L2A: Learning Affinity from Attention for Weakly Supervised Continual Semantic Segmentation
Hao Liu,Yong Zhou,Bing Liu,Ming Yan,Joey Tianyi Zhou
DOI: https://doi.org/10.1109/tcsvt.2024.3462946
IF: 5.859
2024-01-01
IEEE Transactions on Circuits and Systems for Video Technology
Abstract:Despite significant advances in continual semantic segmentation ( CSS ), they still rely on the pixel-level annotation to train models, which is time-consuming and labor-intensive. Continual learning from image-level labels is an emerging scheme in continual semantic segmentation to reduce the annotation cost.

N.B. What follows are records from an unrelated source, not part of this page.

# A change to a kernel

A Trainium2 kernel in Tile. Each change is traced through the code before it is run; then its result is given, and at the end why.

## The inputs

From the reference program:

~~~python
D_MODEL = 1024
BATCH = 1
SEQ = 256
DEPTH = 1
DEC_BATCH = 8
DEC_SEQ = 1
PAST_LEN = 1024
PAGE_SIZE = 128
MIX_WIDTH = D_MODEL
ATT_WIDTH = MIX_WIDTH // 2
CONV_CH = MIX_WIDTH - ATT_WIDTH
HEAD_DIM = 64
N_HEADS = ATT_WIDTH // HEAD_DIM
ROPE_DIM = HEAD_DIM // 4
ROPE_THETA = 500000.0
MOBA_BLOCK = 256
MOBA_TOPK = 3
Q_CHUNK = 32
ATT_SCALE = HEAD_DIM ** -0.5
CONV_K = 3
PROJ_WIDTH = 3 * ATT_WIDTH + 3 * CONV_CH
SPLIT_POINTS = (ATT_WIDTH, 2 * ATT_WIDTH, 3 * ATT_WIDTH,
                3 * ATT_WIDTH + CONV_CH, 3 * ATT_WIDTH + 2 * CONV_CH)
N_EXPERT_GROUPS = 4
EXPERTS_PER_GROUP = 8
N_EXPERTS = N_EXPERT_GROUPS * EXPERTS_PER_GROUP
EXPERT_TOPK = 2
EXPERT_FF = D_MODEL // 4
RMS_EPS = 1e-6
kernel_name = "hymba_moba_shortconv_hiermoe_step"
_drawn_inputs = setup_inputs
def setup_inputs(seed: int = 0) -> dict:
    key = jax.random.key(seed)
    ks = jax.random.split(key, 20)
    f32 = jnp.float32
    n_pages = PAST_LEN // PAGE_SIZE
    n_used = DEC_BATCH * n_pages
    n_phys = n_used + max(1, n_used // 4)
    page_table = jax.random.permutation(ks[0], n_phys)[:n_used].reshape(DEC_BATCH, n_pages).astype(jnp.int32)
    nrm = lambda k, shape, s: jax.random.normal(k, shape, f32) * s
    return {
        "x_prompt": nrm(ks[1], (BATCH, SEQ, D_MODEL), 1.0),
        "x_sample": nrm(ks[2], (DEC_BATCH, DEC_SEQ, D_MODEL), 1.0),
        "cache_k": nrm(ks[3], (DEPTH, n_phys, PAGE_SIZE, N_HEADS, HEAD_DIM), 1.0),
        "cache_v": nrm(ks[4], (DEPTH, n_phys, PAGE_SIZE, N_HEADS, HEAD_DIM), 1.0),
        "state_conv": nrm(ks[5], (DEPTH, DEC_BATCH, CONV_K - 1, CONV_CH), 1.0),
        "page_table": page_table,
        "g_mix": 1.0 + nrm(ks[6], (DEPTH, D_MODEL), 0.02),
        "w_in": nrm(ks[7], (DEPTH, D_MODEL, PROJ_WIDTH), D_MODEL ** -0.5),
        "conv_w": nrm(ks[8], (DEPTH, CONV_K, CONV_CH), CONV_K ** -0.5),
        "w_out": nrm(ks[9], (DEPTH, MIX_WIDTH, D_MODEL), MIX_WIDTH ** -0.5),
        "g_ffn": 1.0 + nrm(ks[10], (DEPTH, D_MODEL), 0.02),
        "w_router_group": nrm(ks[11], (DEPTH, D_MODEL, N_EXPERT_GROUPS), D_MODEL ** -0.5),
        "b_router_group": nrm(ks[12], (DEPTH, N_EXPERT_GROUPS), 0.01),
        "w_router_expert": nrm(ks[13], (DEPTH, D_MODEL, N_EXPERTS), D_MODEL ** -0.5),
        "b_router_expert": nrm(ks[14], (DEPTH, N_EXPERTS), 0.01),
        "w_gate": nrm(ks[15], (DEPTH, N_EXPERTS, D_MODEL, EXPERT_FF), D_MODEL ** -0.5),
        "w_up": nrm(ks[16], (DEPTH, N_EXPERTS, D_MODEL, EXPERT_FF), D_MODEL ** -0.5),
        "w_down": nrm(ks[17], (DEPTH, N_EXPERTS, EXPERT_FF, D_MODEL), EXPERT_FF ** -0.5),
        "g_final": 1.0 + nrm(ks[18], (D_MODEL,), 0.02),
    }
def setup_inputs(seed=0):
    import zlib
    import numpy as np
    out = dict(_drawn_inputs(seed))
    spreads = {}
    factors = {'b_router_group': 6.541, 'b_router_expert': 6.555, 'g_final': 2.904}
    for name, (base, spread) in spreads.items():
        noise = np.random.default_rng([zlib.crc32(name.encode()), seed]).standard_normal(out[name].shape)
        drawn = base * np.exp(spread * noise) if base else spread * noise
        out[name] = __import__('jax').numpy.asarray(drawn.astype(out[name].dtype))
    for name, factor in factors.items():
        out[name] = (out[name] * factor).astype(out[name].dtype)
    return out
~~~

However, the incomplete and coarse pseudo-labels are insufficient to train a model to maintain a balance between stability and plasticity. To solve these issues, we propose a novel end-to-end framework based on Transformer, called L2A, for Weakly Supervised Continual Semantic Segmentation ( WSCSS ). In particular, to generate reliable annotations from the image-level supervision, we introduce a semantic affinity from multi-head self-attention (SA-MHSA) module to capture the semantic relationships among adjacent image coordinates. Subsequently, this acquired semantic affinity is employed to refine the initial pseudo labels of new classes trained with the image-level annotations. Furthermore, to minimize catastrophic forgetting, we propose a semantic drift compensation (SDC) strategy to optimize the pseudo-label generation process, which can effectively improve the alignment of object boundaries across both new and old categories. Comprehensive experiments conducted on the PASCAL VOC 2012 and COCO datasets demonstrate the superiority of our framework in existing WSCSS scenarios and a newly proposed challenge protocol, as well as remains competitive compared to the pixel-level supervised CSS methods.